If you're viewing the stack presented by $G$ as a smooth model for the quotient space $M/G$, then the first proposal doesn't really seem to give the right answer. Namely, the Lie algebroid structure on $A$ induces a Poisson structure on $A^*$, and the quotient space of the groupoid $T^*G$ you mention is just the space of symplectic leaves for this Poisson structure --- this space doesn't give the cotangent bundle of $M/G$ and doesn't have a natural symplectic structure of its own. (Of course, these quotients aren't necessarily smooth, but even if they are you don't get the right answer.) Indeed, if you start with a trivial groupoid $M$, the space you get is just $M$.
Probably the underlying question you first have to answer is: in what sense is $T^*$ a functor? As Andre says, if all you care about is etale maps there's no problem. In general, you still get something interesting if you change the target category for the $T^*$ functor to the so-called symplectic category, where objects are symplectic manifolds, and a morphism $M \to N$ is a lagrangian submanifold of $\overline{M} \times N$, where the bar denotes changing the sign of the symplectic structure. (The usual caveat applies: this is not really a category since compositions are not always well-defined, but we'll just ignore this for now.) Composition is just the usual composition of relations.

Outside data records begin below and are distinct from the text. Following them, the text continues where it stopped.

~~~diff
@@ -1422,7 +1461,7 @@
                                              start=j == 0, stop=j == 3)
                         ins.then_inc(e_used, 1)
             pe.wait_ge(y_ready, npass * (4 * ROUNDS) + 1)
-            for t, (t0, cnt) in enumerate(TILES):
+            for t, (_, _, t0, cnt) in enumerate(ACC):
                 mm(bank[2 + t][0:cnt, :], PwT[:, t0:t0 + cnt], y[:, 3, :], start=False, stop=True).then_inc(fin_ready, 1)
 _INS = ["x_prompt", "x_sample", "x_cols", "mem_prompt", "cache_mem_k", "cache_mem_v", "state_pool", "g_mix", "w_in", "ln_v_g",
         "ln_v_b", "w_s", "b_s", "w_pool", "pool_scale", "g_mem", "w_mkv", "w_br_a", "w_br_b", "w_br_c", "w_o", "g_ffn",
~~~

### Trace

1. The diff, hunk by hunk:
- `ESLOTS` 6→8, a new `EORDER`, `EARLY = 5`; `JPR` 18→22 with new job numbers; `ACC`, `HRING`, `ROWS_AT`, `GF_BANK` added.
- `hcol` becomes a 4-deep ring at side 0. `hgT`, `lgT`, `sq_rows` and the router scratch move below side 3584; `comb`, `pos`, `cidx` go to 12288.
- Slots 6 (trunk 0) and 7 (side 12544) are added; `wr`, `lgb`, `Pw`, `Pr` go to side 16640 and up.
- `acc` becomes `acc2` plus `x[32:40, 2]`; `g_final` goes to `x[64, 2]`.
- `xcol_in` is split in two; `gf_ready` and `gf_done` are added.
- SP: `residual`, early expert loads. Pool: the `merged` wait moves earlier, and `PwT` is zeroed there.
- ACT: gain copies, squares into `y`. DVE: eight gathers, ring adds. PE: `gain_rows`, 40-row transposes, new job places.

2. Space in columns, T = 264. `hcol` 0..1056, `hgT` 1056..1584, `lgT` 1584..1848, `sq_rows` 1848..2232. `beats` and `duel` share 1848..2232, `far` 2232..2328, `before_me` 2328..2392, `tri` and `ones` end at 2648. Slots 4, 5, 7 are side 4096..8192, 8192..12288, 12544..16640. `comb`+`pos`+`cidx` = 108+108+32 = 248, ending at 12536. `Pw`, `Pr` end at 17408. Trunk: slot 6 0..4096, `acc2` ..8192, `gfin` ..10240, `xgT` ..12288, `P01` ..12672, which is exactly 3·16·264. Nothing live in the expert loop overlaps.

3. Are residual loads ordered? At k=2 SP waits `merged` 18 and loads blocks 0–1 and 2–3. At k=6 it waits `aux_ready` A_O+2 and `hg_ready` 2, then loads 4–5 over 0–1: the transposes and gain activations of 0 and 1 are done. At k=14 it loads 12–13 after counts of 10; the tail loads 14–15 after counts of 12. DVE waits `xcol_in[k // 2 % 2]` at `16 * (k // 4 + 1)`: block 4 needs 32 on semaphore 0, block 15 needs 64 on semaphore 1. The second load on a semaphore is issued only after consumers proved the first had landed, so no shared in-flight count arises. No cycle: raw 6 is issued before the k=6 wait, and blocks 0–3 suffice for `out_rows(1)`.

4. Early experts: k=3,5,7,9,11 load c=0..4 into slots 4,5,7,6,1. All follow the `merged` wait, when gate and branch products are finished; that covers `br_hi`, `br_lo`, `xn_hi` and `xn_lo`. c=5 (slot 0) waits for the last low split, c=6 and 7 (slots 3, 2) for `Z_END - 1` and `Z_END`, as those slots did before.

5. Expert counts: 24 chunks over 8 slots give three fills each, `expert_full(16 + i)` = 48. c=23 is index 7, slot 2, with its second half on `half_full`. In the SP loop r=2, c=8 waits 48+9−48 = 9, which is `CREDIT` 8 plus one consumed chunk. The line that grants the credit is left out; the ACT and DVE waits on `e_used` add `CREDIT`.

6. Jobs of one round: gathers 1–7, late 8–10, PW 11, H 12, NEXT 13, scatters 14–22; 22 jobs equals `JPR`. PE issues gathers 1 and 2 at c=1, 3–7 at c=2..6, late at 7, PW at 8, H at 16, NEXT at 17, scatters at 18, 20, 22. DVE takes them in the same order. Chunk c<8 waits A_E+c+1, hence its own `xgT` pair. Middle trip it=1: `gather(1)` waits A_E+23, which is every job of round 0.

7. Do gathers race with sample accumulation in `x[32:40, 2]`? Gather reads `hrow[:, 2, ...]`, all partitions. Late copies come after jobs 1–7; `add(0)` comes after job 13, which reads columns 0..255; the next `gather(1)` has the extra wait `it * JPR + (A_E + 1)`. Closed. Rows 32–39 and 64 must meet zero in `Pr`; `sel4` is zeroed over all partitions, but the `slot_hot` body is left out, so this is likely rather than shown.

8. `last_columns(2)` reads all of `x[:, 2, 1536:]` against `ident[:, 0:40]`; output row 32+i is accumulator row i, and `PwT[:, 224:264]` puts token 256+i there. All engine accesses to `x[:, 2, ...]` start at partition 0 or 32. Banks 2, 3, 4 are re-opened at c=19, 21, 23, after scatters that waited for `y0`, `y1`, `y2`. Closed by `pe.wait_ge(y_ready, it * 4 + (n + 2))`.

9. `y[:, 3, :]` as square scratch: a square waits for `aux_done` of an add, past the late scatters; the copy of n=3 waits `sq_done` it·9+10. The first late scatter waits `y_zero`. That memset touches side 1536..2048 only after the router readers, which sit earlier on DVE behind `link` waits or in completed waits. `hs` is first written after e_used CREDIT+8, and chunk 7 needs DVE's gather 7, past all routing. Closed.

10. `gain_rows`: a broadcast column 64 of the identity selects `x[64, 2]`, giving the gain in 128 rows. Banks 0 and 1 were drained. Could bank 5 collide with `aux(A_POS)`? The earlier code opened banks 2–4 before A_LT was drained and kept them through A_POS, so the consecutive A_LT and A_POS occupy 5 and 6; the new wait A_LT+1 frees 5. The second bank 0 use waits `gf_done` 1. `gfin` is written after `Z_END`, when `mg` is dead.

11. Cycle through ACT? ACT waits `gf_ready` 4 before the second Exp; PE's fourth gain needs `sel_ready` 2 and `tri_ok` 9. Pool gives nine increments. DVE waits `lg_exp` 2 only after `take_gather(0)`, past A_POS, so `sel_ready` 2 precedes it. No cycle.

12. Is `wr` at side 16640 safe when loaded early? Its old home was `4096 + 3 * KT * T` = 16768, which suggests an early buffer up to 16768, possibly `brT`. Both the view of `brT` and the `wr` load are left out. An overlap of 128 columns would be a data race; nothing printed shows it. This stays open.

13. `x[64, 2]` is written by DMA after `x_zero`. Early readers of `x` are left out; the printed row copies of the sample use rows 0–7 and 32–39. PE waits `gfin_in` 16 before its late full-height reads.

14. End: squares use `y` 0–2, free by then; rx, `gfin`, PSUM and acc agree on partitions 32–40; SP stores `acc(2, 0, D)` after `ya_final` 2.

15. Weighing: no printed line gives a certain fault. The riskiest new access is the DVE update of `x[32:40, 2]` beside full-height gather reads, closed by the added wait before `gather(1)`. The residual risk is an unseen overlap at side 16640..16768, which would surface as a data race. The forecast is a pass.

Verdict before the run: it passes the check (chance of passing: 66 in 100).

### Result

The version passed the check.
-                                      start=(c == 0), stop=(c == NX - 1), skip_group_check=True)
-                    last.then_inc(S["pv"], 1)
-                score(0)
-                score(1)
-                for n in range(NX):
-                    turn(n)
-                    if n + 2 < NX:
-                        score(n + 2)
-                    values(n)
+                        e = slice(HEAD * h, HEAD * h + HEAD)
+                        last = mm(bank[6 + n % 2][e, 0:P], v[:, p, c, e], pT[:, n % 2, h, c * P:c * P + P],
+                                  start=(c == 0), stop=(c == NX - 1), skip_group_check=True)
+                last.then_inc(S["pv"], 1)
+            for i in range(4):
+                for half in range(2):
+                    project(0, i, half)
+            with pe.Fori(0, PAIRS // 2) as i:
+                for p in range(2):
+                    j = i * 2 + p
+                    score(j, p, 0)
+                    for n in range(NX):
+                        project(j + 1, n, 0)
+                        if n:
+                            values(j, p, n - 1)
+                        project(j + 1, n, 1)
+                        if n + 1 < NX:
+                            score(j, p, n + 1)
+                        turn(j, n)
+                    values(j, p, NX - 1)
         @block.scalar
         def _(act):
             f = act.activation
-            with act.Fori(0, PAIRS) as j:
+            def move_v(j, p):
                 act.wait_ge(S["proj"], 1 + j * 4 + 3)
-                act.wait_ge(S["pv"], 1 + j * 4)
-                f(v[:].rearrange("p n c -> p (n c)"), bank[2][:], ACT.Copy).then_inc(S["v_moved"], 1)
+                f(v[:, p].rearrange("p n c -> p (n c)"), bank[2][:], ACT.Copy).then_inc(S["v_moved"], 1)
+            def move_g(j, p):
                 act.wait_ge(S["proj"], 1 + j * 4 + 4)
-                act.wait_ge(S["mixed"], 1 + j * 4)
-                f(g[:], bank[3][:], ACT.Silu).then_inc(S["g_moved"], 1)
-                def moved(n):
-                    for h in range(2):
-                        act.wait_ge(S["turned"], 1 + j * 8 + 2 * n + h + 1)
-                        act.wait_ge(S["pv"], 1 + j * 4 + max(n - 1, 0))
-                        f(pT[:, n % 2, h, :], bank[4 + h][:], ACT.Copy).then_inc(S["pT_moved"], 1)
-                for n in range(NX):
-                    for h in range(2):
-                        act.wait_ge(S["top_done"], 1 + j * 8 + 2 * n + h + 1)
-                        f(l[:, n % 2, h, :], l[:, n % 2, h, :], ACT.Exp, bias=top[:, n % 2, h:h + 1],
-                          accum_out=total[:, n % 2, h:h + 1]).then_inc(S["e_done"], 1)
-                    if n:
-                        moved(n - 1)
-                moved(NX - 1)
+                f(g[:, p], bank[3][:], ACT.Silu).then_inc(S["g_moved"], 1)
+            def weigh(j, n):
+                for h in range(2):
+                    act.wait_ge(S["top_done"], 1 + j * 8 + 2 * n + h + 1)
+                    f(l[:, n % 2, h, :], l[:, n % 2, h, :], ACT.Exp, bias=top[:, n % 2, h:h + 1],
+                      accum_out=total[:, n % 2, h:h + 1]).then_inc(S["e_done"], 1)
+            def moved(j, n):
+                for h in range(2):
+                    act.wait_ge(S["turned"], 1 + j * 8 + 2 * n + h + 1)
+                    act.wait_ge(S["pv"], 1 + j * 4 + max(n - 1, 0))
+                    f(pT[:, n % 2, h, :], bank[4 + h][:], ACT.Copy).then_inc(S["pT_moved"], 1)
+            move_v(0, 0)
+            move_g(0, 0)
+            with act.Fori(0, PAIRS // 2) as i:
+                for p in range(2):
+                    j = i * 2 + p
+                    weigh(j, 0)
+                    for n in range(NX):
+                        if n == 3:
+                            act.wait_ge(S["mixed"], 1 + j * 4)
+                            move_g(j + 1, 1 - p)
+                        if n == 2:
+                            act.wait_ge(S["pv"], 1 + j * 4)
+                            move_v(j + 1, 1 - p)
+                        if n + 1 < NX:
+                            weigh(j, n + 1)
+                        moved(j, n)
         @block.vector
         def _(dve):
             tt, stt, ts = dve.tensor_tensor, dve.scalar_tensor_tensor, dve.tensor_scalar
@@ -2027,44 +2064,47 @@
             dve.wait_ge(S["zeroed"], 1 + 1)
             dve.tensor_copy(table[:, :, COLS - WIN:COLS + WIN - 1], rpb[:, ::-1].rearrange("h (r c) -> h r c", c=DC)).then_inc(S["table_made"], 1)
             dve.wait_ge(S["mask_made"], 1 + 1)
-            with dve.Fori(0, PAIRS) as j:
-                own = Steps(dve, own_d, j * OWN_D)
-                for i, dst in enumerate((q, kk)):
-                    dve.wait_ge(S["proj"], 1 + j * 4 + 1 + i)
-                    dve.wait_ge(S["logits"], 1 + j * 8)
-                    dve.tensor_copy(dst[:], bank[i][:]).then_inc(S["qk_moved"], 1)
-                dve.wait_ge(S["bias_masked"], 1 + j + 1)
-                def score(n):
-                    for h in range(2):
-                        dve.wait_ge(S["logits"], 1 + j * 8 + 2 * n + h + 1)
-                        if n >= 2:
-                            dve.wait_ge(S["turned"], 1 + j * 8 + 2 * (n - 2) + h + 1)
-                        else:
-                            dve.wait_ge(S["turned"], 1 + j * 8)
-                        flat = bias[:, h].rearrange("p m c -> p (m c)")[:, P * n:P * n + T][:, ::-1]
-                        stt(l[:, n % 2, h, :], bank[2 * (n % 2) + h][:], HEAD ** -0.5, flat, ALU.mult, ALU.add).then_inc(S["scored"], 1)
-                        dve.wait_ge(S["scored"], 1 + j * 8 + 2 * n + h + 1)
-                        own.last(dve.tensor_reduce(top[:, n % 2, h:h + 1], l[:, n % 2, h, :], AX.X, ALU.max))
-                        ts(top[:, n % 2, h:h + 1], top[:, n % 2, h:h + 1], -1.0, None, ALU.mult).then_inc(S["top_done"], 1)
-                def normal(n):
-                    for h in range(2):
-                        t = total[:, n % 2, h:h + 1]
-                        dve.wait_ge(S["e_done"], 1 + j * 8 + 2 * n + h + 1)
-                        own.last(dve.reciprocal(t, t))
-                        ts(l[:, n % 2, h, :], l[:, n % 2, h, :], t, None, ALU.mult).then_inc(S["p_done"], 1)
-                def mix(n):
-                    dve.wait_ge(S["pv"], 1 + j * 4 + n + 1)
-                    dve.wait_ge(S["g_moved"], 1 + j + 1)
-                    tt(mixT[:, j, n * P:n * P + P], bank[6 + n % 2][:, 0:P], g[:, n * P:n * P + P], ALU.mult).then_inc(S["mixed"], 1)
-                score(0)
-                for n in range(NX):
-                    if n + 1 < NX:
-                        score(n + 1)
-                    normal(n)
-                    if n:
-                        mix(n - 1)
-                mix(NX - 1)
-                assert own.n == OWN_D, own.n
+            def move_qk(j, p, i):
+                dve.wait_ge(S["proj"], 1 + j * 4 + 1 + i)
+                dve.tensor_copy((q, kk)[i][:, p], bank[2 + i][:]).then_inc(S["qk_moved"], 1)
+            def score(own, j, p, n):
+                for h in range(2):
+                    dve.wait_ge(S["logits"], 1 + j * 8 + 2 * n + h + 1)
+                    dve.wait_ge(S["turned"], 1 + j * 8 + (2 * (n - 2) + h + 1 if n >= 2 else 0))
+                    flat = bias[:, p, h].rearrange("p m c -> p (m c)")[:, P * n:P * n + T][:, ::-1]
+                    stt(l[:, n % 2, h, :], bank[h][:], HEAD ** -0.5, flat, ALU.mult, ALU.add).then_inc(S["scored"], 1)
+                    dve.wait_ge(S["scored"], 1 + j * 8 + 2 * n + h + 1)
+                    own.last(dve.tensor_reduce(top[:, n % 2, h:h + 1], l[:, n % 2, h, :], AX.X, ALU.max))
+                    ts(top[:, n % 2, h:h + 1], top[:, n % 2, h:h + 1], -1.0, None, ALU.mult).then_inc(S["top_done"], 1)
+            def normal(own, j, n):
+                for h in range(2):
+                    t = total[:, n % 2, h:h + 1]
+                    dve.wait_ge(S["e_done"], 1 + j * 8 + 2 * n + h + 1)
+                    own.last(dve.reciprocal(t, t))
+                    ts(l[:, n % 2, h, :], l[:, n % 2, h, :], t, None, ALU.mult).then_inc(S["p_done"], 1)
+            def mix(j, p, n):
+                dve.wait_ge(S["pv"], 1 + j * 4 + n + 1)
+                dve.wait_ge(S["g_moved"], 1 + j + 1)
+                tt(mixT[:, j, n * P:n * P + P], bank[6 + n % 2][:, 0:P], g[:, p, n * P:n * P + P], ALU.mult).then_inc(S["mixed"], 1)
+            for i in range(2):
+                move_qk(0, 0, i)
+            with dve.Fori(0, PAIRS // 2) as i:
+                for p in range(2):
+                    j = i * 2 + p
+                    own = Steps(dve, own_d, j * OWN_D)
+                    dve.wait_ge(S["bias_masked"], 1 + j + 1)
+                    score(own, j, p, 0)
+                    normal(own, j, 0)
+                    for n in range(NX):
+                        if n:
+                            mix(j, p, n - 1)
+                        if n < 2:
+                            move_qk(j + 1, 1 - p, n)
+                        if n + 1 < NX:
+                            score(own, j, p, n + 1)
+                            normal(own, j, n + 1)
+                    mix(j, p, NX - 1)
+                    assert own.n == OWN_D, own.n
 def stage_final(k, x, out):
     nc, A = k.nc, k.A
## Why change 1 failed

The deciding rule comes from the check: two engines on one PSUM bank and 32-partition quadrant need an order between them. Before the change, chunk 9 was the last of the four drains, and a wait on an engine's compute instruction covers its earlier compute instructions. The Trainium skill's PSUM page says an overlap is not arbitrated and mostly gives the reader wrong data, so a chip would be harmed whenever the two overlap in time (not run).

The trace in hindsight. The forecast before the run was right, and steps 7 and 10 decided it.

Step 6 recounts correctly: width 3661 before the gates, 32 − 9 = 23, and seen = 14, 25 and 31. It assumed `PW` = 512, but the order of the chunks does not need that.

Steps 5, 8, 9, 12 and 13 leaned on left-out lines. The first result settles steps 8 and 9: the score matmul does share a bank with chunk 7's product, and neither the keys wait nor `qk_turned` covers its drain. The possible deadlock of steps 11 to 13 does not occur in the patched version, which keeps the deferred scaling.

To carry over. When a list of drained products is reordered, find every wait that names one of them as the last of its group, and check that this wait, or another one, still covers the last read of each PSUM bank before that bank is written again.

Now to a smooth map $f: X \to Y$ you can assign the lagrangian submanifold
$T^*f := \{ (x, df_x^*\xi, f(x), \xi) \} \subseteq \overline{T^*X} \times T^*Y$,
where $df$ is the tangent map. This then gives a nice functor from the category of smooth manifolds to the symplectic category. In particular, if $f: X \to Y$ is a diffeomorphism (or even just etale), then $T^*f$ is in fact the graph of an actual map.

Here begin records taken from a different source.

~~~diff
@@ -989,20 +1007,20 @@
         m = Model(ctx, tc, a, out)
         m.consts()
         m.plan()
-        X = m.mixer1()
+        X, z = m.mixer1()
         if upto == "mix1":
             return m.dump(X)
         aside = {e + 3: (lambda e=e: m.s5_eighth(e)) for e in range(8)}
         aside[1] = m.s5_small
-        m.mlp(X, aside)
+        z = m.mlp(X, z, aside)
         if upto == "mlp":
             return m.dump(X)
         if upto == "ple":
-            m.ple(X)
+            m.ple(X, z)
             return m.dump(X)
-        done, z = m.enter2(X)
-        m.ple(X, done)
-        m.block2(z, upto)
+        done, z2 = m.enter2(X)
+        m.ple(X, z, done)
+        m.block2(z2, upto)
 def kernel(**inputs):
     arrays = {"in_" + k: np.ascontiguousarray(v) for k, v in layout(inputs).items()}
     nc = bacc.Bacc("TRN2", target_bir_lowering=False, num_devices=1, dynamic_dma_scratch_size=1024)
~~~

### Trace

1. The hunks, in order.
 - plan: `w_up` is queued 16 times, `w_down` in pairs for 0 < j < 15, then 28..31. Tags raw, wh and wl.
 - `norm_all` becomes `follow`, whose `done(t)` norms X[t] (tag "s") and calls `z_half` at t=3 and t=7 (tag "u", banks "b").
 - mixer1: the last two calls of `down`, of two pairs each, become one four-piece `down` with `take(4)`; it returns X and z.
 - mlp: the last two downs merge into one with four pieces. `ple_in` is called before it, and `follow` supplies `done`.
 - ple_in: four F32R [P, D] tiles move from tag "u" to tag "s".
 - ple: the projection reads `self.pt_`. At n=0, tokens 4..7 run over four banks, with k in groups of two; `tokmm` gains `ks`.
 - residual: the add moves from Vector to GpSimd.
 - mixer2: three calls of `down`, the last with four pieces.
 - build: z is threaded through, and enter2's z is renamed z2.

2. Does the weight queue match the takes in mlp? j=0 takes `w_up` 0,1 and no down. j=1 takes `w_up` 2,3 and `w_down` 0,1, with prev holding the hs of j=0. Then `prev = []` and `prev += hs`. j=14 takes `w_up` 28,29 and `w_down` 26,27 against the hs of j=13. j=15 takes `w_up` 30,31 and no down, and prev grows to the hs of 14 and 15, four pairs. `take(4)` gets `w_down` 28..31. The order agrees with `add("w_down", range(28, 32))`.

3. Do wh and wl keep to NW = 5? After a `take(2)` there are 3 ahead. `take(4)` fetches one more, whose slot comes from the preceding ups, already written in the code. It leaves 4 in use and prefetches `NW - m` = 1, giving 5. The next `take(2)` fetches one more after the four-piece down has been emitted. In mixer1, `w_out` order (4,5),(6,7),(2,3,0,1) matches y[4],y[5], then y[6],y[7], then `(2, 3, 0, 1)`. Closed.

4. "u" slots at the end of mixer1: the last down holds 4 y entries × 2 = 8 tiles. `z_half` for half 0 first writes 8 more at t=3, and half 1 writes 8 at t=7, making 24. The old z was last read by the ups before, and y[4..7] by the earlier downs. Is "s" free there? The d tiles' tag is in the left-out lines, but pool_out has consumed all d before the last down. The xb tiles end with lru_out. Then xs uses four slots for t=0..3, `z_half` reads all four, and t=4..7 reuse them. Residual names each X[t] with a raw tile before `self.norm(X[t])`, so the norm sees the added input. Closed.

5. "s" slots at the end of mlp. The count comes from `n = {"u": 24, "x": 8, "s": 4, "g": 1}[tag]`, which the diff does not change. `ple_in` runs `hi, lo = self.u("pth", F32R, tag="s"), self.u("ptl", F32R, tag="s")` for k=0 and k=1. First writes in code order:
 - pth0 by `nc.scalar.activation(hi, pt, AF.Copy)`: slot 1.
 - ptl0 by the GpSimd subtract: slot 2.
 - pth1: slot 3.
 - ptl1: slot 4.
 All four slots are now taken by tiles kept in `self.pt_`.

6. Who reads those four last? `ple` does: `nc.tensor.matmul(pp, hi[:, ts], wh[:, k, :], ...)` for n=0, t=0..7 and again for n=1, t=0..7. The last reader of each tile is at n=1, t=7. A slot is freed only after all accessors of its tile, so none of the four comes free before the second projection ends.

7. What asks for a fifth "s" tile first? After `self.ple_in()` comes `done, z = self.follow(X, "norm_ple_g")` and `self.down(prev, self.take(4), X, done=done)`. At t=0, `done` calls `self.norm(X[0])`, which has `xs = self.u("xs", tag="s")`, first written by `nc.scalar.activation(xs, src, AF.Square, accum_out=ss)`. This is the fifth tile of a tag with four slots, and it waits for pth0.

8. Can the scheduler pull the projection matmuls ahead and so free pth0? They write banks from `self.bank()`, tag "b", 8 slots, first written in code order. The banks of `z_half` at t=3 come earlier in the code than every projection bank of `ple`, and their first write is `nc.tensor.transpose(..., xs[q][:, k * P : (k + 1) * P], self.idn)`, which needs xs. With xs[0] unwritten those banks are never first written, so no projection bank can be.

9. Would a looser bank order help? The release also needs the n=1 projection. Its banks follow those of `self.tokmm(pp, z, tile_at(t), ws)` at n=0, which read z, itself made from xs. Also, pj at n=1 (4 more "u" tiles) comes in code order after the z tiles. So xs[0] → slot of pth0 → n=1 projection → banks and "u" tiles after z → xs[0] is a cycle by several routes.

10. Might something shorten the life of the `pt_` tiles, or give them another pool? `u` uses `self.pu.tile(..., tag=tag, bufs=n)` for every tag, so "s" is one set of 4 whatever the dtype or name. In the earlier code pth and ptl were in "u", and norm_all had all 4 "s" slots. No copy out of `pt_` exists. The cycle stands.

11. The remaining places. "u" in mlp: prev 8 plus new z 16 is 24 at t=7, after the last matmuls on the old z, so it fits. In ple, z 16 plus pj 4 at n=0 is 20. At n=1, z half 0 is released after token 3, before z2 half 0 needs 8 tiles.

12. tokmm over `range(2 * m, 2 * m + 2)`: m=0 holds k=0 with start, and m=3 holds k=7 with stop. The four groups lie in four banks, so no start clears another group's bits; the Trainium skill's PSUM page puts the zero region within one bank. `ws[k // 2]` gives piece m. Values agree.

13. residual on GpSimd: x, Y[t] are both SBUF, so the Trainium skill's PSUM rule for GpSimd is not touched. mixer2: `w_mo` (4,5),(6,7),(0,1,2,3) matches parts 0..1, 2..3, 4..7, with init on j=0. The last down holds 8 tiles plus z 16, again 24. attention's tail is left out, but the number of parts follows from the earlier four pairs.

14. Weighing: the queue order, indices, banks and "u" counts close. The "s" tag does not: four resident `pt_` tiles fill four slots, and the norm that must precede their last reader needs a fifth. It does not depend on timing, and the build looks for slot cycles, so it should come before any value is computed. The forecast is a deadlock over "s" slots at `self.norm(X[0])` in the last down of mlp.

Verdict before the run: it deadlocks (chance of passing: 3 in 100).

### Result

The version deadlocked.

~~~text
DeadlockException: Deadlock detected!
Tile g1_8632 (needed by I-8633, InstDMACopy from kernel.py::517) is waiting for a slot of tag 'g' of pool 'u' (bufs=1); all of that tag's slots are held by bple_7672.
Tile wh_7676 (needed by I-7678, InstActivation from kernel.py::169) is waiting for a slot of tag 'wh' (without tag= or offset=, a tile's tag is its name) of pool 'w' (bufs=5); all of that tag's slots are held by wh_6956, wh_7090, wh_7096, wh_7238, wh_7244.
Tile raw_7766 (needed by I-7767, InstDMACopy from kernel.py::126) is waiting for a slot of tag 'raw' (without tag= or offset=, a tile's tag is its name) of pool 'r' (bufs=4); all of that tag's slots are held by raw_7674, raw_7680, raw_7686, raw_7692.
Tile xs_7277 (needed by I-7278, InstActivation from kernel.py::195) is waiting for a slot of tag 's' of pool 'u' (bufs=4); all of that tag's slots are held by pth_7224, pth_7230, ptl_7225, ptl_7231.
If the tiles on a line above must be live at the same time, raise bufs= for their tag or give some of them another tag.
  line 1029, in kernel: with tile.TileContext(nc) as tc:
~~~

The upshot is that if you start with a groupoid, you can apply this functor to everything in sight to get a "groupoid" in the symplectic category. (This idea is due to Alan Weinstein. I'm calling this a "groupoid" since it is not clear in what sense this object is actually a groupoid. In particular, the symplectic category doesn't have fiber products, so the notion of a groupoid object isn't defined.) If your groupoid is etale, this recovers Andre's suggestion. So, you can instead try to formulate the notion of the cotangent stack of a stack in terms of this object. This post has gone on long enough, so I won't go into details here, but numerous examples suggest that this is indeed the right thing (or at least "a" right thing) to consider. In particular, from this point of view the "symplecticness" of cotangent stacks comes from the fact that they live in the symplectic category (this can be made more precise).
I should also say that this construction is somehow related to the groupoid structure on $T^*G$ you mentioned, but it contains more information that just that.
Edit: Here's one example illustrating some of the above. Say $G$ is a group acting smoothly on $M$. Then the action lifts to a Hamiltonian action on $T^*M$ with momentum map $\mu$. When the action is free, the resulting symplectic quotient $\mu^{-1}(0)/G$ is exactly the cotangent bundle of $M/G$. Even when the action is not free, it makes sense to call the stack $[\mu^{-1}(0)/G]$ the cotangent stack of $[M/G]$. The "groupoid" resulting by performing the above construction on the action groupoid $G \times M$ indeed encodes this quotient.